Increased productivity using a preprocessor for Dataflex Fourth Generation Database Language (abstract)

Reusable code and higher generation languages have been sited as methods for systems development which will cause reduction of time to develop new code, and which will lead to significant reduction of developmental errors. In each generation of language syntactic elements of the language decompose into multiple statements at a lower level. Dataflex is a 4th GL associated with a hierarchical database. While it is an efficient language, it nonetheless consumes considerable numbers of statements to solve routine problems not solvable with its standard macros. Many routines seem to be repeated during development of many similar systems.
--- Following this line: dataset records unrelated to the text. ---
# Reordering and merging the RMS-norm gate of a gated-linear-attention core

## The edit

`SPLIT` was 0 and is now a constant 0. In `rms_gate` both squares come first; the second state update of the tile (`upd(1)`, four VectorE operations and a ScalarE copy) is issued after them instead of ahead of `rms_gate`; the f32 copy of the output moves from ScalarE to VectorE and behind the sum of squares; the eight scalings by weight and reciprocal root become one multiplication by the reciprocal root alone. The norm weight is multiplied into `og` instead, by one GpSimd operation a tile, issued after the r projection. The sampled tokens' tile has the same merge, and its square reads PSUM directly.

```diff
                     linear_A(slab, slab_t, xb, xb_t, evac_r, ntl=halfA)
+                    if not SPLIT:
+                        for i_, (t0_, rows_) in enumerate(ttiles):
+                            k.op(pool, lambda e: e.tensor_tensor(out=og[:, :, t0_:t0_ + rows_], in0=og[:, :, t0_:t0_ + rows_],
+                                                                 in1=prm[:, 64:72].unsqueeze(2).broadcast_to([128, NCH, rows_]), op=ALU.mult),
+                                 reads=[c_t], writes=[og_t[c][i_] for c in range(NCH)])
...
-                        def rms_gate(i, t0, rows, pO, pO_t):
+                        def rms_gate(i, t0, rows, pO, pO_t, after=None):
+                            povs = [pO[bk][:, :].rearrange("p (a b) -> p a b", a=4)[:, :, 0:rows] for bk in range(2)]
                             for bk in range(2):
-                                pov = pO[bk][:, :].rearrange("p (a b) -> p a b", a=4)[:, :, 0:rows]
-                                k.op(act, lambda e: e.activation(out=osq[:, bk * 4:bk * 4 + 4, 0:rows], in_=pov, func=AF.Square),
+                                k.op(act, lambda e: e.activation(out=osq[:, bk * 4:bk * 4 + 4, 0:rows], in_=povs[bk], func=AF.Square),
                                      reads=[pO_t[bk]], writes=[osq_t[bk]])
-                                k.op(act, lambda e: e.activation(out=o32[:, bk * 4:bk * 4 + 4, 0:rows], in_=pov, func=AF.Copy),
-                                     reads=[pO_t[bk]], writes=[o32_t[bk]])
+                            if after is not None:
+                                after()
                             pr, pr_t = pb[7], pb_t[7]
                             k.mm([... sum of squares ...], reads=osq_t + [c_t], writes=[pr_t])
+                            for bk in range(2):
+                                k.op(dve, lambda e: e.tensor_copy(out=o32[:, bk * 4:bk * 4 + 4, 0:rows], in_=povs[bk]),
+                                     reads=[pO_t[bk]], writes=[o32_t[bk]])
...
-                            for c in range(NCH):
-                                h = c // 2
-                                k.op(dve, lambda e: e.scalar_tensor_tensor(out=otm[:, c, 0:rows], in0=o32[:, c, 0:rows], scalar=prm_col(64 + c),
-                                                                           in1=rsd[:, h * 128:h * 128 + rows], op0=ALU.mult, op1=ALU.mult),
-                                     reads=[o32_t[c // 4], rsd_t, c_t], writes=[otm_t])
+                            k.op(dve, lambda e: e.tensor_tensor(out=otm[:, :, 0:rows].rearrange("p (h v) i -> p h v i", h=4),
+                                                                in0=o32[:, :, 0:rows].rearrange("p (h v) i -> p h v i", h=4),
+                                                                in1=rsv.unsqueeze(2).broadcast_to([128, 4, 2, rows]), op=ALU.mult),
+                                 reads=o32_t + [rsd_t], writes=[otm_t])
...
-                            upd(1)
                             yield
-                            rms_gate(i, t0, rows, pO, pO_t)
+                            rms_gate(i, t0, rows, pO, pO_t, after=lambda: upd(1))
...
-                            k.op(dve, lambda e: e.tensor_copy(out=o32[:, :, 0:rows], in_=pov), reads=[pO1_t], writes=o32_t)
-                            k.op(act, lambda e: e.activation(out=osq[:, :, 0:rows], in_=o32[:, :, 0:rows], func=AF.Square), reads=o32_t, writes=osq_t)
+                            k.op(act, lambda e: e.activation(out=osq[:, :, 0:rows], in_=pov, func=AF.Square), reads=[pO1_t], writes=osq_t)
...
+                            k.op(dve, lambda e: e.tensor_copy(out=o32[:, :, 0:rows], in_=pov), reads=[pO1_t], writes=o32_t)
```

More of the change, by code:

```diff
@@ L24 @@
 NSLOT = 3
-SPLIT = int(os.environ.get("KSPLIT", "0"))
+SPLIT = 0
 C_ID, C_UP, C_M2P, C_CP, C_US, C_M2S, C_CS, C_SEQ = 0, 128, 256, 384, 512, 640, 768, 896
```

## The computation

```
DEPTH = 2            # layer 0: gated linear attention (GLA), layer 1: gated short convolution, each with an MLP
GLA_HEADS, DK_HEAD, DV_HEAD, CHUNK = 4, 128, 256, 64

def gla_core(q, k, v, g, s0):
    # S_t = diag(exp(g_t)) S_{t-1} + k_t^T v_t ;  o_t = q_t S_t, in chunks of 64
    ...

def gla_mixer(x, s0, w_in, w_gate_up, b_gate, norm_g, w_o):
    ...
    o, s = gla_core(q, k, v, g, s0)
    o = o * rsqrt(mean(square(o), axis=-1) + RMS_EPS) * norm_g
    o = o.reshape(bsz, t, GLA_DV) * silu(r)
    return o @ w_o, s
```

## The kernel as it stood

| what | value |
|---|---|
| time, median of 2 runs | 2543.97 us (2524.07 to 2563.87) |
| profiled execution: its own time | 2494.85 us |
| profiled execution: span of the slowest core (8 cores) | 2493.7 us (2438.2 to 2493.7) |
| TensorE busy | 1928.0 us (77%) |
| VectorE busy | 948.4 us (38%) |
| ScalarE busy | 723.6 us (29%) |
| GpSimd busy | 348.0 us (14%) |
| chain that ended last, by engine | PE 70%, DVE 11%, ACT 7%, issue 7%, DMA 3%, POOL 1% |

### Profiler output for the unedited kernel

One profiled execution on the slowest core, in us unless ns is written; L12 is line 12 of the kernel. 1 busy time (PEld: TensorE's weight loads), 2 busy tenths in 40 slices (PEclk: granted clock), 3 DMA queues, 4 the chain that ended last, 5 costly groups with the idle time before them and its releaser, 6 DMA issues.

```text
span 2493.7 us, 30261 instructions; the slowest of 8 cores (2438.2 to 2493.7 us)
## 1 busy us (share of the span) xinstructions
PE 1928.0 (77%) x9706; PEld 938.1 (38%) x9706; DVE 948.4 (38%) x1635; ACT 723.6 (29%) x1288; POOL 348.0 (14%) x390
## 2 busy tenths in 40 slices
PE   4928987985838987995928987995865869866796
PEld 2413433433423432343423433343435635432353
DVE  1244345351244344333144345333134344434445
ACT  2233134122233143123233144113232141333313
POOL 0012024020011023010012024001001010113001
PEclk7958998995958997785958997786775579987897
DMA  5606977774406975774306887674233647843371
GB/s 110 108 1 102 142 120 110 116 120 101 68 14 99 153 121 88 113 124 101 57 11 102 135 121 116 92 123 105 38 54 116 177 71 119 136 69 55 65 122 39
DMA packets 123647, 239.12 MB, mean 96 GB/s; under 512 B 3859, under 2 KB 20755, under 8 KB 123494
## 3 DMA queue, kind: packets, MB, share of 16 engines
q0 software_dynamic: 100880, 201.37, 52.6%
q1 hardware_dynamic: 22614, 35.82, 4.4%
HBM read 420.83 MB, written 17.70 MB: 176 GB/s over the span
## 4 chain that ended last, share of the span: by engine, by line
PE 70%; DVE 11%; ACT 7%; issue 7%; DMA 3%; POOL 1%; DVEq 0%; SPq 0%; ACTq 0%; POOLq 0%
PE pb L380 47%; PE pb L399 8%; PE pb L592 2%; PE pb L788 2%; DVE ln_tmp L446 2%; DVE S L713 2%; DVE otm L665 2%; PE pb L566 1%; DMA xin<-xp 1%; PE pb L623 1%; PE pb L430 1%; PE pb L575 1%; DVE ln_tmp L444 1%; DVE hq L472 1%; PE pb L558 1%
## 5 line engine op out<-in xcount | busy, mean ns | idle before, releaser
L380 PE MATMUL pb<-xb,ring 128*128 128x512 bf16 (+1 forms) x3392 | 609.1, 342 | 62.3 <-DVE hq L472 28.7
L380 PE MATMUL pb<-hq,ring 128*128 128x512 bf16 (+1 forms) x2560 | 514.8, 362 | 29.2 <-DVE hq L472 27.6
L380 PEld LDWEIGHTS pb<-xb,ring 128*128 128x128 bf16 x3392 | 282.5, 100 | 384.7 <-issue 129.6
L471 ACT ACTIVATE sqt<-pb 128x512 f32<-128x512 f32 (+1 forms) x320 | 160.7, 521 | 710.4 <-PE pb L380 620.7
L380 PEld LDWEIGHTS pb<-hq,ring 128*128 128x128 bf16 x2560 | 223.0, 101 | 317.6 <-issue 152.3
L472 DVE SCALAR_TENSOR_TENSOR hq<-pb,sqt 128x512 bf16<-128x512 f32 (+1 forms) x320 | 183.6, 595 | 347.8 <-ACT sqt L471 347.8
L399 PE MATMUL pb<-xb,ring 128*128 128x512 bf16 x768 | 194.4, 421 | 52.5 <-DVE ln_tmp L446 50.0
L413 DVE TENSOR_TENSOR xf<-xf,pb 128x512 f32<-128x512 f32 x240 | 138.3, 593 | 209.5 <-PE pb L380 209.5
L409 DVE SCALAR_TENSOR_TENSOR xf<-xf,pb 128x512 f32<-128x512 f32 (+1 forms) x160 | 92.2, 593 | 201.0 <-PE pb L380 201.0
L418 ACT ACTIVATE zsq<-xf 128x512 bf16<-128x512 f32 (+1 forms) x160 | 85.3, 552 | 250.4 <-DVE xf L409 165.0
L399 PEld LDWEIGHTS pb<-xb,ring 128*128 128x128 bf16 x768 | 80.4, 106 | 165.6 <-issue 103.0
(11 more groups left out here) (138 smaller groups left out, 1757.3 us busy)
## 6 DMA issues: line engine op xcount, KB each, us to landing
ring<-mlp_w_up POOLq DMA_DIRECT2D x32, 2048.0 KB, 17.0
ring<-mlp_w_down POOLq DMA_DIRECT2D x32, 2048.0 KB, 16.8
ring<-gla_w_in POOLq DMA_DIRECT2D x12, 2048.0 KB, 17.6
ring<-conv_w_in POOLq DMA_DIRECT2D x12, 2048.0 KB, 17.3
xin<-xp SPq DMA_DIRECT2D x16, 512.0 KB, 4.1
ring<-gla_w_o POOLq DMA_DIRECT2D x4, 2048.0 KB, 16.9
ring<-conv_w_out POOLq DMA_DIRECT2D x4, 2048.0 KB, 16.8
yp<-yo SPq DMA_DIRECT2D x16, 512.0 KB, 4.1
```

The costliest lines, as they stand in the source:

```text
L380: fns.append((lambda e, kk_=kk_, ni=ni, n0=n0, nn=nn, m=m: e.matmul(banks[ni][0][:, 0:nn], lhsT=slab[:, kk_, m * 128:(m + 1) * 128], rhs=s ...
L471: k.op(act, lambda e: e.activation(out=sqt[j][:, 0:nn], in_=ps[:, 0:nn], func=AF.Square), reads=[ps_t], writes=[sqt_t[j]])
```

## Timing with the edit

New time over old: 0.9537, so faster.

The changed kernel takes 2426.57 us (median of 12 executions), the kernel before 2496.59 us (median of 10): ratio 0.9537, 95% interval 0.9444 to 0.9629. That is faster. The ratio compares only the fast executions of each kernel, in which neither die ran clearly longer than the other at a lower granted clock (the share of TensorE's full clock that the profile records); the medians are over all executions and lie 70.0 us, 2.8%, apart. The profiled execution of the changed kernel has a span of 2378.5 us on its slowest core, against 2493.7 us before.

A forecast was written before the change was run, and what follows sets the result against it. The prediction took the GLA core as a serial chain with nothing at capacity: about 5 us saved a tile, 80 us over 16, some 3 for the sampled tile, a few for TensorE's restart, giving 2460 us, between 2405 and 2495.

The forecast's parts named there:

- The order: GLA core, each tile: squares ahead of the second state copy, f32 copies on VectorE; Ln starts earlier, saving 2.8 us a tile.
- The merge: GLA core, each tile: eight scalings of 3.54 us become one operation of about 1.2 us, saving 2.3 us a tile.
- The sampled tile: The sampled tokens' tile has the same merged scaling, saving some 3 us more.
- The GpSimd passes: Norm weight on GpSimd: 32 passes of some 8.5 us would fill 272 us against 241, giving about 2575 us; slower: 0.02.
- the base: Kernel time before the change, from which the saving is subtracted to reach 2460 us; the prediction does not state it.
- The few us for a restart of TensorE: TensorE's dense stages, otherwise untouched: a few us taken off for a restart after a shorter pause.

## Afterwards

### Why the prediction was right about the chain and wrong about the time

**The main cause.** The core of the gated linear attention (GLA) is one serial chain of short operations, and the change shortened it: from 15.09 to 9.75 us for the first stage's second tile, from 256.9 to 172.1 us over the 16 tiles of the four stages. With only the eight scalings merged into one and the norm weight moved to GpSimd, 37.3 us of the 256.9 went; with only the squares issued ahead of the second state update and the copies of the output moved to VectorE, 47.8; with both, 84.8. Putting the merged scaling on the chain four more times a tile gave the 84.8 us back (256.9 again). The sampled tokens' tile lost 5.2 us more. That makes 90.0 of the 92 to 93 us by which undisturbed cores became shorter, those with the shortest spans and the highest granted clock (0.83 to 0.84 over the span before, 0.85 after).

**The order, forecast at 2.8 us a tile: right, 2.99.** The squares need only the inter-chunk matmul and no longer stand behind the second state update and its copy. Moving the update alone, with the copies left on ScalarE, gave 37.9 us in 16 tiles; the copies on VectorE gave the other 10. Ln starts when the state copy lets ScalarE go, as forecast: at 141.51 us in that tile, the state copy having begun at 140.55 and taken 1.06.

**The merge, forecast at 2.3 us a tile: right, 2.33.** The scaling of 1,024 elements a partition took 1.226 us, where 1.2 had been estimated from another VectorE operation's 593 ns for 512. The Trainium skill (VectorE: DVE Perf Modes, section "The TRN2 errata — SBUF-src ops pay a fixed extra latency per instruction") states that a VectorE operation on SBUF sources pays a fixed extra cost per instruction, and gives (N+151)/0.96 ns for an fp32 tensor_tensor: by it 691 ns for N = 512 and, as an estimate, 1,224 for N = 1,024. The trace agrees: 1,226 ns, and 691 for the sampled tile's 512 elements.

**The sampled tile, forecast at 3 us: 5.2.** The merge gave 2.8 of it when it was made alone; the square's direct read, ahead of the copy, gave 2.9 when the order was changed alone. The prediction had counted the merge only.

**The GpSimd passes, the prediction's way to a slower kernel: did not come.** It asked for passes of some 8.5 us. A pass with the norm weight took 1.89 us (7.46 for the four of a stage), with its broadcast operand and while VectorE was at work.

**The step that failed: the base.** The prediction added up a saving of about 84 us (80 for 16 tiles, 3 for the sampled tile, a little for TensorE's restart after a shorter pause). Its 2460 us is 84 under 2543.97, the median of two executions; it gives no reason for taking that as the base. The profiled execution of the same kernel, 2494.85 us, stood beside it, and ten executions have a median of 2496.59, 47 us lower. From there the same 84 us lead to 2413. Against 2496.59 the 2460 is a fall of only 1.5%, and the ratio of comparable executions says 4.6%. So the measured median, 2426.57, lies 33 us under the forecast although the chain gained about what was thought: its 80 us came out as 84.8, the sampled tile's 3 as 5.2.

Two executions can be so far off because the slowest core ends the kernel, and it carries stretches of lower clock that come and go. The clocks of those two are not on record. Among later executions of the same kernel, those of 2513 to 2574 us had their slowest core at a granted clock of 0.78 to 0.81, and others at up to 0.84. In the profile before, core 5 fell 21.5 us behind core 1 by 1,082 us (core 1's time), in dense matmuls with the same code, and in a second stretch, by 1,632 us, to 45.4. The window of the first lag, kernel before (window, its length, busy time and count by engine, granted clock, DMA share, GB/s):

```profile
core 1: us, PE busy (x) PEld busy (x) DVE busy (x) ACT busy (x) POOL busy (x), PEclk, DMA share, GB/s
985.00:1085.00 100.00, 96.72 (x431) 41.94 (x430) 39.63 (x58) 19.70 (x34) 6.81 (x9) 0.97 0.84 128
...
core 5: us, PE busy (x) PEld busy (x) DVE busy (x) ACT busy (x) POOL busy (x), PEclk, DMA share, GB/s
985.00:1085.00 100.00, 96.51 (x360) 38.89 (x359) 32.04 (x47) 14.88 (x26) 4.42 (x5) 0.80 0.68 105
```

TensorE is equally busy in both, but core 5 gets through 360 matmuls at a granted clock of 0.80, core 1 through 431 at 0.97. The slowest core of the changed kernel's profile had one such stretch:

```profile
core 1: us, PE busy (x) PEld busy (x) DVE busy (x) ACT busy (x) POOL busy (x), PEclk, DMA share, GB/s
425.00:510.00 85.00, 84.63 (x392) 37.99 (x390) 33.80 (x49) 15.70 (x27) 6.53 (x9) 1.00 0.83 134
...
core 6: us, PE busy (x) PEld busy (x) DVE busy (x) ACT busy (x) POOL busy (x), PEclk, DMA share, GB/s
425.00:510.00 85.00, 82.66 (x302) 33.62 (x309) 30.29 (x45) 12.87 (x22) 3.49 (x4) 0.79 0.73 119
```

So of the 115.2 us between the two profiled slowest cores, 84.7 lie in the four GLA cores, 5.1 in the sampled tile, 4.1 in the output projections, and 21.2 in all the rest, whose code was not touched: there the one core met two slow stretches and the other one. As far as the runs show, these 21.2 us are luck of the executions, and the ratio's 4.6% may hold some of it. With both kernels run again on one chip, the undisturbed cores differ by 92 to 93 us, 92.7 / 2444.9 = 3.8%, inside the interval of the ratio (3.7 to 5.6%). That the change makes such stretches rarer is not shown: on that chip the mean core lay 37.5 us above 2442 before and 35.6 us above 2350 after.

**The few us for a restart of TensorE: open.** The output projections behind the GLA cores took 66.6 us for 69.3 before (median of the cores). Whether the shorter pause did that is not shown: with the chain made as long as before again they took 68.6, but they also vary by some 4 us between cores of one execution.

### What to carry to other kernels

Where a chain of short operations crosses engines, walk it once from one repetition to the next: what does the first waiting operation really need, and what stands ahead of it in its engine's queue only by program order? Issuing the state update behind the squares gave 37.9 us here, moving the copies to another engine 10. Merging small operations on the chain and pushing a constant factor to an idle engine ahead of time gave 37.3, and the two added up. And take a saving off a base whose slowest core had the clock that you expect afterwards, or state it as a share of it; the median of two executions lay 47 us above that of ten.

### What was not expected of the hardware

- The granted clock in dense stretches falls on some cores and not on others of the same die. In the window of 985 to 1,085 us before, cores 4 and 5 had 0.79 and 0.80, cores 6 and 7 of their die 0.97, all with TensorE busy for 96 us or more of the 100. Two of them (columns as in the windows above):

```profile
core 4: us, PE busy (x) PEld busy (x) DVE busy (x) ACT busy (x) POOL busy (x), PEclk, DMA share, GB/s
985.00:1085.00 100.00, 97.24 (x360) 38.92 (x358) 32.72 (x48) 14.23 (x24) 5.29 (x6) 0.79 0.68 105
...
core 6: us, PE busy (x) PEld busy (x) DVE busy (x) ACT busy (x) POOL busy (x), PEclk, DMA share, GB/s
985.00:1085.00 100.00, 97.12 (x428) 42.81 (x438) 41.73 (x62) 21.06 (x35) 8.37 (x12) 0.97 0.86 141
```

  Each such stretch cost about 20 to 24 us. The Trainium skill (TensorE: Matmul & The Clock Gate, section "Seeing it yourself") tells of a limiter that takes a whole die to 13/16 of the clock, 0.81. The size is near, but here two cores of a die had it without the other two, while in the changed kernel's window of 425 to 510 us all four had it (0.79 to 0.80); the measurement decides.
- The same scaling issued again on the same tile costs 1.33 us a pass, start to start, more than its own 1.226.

A technique common among professional programmers is to clone whole programs. We proposed to build a preprocessor to automate the cloning process. It would either recognize keywords in a statement and then use associated parameters in an expansion process, or if no keywords were present, the statement would be copies without expansion. A scrolling window display routine command sequence was developed to test the preprocessor. Productivity gains of 25-50 to 1 were obtained with reduction or elimination of errors. While scrolling window routines are not inherently difficult, as much as 500 lines of code are required to handle a simple window, including editable fields, lookup or display-only type fields. To implement such a window #lines = 3 + # of fields in a line using the preprocessor. In development of accounting systems, posting routines were cloned wherein similar fields in one file were posted to fields in another file. Copy and update preprocessing macros increased coding efficiency by at least 25 to 1 these routines.